We treated according to the INTELLANCE 2 clinical trial protocol with Depatux-M (1.0–1.25 mg/kg, every 2 weeks) and temozolomide (150–200 mg/m², 5/28 scheme). Pretreatments of all (Figure 1B) included surgery, irradiation, temozolomide, procarbazine plus lomustine/CCNU or lomustine/CCNU chemotherapy alone, and nivolumab. Thus, we treated patients with rather later disease stages compared with INTELLANCE 2 (n = 1 first progression, n = 3 second progression, and n = 5 third to fourth progression) in this preapproval access and compassionate use program.

The treatment durations were 1 cycle (2 infusions) through 8 cycles (15 infusions) (Figure 1B). The first MRI, 1.5–3 months after Depatux-M initiation, showed a partial response according to RANO criteria in 1 patient, stable disease in 2 patients, and progressive disease in 4 patients (Figure 1C). Two patients had clinical deterioration and were not suitable for further MRI follow-up. The median overall survival after initiation of Depatux-M was 4 months (mean 5.1 months, range 1.7–10.9 months). One patient is alive, and another one was lost to follow-up.

We used eye cool packs during infusions for all patients. Corneal epitheliopathy occurred after 2–3 Depatux-M infusions in 7 of 9 patients (Figure 1D). These patients used eye drops containing glucocorticoids 3 times a day and hyaluronic acid-containing liquids every hour. If ocular toxicity ≥ CTC AE grade II occurred, Depatux-M dose was reduced to 1.0 mg/kg. Patient 14 had a cornea crack after 3 infusions, and we stopped therapy. In patient 5, an acute vision decline to 0.25 occurred after 4 infusions, and we stopped the therapy for 5 weeks.
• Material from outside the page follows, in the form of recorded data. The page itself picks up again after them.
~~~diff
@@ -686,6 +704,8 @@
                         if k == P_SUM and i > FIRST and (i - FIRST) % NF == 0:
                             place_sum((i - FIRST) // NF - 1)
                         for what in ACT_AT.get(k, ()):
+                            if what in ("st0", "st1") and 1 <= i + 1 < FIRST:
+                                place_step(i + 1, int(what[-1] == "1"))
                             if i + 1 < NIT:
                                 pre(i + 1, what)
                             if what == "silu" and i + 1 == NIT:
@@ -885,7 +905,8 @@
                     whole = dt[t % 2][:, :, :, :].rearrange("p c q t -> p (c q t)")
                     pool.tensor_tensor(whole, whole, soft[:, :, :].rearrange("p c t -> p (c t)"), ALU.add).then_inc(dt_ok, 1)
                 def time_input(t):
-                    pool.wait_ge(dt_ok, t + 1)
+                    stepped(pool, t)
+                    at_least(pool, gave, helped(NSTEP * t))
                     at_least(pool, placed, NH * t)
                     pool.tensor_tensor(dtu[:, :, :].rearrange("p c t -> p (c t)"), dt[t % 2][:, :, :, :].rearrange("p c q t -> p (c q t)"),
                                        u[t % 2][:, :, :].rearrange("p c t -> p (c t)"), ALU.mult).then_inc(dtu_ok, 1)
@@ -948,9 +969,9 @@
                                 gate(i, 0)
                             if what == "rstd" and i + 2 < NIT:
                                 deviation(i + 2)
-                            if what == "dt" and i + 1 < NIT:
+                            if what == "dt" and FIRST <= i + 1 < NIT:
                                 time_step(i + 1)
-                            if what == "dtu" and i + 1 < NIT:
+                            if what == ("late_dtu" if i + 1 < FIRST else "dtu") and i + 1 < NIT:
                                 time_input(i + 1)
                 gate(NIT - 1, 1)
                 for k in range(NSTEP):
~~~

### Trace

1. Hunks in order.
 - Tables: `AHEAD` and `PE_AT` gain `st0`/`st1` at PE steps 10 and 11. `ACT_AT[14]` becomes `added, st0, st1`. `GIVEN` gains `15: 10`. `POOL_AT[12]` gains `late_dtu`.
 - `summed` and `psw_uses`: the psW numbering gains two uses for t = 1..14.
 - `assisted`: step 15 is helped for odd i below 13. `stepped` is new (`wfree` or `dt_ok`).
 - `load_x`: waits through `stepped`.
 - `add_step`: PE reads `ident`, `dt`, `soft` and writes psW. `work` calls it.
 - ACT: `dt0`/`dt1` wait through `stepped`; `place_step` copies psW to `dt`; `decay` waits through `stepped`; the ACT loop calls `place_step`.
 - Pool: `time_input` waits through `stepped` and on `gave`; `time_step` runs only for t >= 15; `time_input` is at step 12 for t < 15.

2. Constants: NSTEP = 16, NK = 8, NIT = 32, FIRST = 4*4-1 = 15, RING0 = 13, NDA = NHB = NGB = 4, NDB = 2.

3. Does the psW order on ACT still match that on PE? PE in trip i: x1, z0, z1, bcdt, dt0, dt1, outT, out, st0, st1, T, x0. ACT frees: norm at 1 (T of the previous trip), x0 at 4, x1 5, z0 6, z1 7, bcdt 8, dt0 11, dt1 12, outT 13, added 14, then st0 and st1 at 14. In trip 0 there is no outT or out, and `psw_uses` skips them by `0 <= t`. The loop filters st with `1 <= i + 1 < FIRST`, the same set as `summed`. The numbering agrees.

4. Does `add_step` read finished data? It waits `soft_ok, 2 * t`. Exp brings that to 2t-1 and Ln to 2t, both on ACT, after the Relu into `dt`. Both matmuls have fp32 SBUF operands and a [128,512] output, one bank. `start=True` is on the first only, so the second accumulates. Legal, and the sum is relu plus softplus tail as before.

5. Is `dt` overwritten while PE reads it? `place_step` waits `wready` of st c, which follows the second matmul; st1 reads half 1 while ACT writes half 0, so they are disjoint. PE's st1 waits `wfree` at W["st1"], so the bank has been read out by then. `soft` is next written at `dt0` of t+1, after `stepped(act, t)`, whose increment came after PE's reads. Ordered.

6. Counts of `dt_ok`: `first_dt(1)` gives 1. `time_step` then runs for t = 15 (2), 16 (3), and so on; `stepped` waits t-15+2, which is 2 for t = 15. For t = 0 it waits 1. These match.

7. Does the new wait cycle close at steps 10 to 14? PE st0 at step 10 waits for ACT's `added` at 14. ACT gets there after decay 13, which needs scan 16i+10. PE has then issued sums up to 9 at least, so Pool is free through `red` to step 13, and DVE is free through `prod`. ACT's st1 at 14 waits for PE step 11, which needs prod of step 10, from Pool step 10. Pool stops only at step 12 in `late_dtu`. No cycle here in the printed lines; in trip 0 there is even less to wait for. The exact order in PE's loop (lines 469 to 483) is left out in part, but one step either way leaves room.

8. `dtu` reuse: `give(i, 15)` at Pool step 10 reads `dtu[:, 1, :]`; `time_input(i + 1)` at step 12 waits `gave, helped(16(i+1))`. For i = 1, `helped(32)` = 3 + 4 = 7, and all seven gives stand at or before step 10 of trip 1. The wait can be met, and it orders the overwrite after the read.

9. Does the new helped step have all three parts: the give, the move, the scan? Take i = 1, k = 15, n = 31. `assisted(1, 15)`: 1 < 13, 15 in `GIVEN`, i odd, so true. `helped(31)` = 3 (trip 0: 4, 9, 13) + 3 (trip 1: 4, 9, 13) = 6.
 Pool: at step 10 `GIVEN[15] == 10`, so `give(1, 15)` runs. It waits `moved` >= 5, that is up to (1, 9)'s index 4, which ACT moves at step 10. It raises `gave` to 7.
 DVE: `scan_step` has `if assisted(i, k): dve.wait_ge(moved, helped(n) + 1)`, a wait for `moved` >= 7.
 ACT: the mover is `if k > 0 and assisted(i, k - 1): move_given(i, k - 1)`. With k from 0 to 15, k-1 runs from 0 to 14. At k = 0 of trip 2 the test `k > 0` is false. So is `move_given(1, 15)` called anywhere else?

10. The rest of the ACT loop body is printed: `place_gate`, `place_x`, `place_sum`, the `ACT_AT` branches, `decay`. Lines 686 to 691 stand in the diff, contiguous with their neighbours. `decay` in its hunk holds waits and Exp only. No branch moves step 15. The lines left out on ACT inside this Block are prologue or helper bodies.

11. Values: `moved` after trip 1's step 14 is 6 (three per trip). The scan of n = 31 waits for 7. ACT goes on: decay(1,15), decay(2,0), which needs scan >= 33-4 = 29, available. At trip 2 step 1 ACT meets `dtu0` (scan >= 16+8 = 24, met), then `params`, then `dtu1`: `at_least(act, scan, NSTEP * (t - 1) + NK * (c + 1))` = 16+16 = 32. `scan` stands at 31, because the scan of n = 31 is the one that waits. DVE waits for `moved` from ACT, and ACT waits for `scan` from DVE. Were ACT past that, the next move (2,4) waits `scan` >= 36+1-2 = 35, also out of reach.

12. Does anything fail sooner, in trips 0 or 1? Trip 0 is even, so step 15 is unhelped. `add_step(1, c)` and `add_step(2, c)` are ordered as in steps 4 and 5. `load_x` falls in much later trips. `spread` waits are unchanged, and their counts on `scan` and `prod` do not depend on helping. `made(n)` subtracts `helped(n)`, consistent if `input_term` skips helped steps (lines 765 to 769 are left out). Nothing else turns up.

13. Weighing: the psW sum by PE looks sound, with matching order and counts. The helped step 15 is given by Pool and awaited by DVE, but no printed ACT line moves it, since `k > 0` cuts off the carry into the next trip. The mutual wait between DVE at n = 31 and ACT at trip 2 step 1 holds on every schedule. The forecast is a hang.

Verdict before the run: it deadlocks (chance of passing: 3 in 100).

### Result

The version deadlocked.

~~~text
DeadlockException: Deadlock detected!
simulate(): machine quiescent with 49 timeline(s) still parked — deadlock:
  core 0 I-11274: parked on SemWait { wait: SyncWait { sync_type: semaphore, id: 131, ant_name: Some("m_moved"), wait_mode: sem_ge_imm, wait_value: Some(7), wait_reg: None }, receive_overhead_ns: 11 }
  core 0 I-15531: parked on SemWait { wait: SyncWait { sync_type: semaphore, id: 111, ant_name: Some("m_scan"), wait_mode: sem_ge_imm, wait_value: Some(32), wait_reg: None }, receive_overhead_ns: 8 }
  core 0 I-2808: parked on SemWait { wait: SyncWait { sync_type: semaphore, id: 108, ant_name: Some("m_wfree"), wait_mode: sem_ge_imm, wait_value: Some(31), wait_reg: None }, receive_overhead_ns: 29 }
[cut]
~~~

Of note, the INTELLANCE 1 phase III trial using Depatux-M in EGFR-amplified newly diagnosed glioblastoma was discontinued for futility (NCT02573324). The INTELLANCE 2 phase II trial did not detect any significant activity of Depatux M monotherapy at the first progression of glioblastoma, but the Depatux-M/TMZ combination arm became significant with a two 2-year OS analysis of 19.8% (95% confidence interval [CI]: 12.2, 28.8) and 5.2% (95% CI: 1.7, 11.7) in the control arm.² Our observations demonstrate the feasibility of Depatux-M/TMZ in multiple progressing high-grade gliomas but with rather limited activity. A precise refinement of the molecular profile for patient stratification, for example, the threshold for copy numbers or companion molecular alterations, and identification of molecular mechanisms leading to acquired resistance might be further important steps for optimizing clinical development programs of EGFR-targeting ADCs.

Funding

This study was supported by the Else Kröner Forschungskolleg Tübingen (2015_Kolleg_14), intramural funding from the Medical Faculty Tübingen (Demonstratoroprojekt Personalisierte Medizin).

Disclosures

C.R., S.B., B.B., D.Z., N.P.M., and M.R. have nothing to disclose. S.H. received funding from Novocure and Medac for participation in industry-sponsored workshops. F.E. reports a research collaboration with Merck KGaA and research and educational grants from Elekta, Philips, Siemens, and Sennewald. I.G.T. reports speaker’s fee and a travel grant from Novocure and funding from Medac for participation in industry-sponsored workshops. G.T. reports personal fees (advisory board, speaker’s fees) from Bayer, Bristol Myers Squibb, AbbVie, Novocure, and Medac, travel grants from Bristol Myers Squibb, educational and travel grants from Novocure, research grants from Roche Diagnostics, and research and travel grants from Medac.